Description
This Loaded Baked Potato Salad recipe is a delightful twist on a classic side dish, combining all the flavors of a loaded baked potato with the creaminess of a traditional potato salad.
Ingredients
Units
Scale
For the Salad:
- 4 pounds russet potatoes
- 1–2 tablespoons olive oil
- 3 tablespoons apple cider vinegar
- 1 cup mayonnaise
- 3/4 cup sour cream or Greek yogurt
- 1 teaspoon kosher salt
- 1 teaspoon freshly ground black pepper
- 12 ounces bacon, cooked, cooled, and chopped
- 6 green onions, chopped
- 1 1/2 cups medium cheddar cheese, shredded
Instructions
- Preheat the oven to 400° F. Place cleaned potatoes on a baking sheet, pierce with a fork, coat with olive oil, sprinkle with salt, and bake for 50-60 minutes. Peel, cut into chunks, and transfer to a mixing bowl. Sprinkle with apple cider vinegar and let cool.
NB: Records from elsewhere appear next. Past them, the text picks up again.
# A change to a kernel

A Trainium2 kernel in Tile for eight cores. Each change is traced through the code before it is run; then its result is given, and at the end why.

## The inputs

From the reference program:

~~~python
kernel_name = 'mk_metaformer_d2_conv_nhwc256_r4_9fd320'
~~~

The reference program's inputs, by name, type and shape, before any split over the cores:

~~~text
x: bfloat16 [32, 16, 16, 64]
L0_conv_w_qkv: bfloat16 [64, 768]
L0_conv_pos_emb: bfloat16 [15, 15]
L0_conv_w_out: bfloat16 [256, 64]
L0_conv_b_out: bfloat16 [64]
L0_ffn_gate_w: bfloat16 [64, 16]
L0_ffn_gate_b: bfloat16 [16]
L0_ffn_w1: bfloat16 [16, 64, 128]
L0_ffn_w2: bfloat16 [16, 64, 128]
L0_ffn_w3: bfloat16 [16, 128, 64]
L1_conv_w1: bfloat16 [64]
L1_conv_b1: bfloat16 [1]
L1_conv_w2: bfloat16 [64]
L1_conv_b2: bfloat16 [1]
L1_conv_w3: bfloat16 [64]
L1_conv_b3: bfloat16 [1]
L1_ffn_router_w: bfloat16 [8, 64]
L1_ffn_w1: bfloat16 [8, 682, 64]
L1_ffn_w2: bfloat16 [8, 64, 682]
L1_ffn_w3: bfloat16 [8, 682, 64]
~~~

- Cook the bacon until crispy, crumble, and set aside.
- In a small bowl, mix mayonnaise and sour cream. Season with salt and pepper.
- Combine the potatoes, bacon, green onion, and cheddar cheese. Fold in the mayonnaise mixture. Season to taste. Refrigerate for 3 hours before serving.
Notes
- This salad tastes best when chilled for a few hours to allow the flavors to meld.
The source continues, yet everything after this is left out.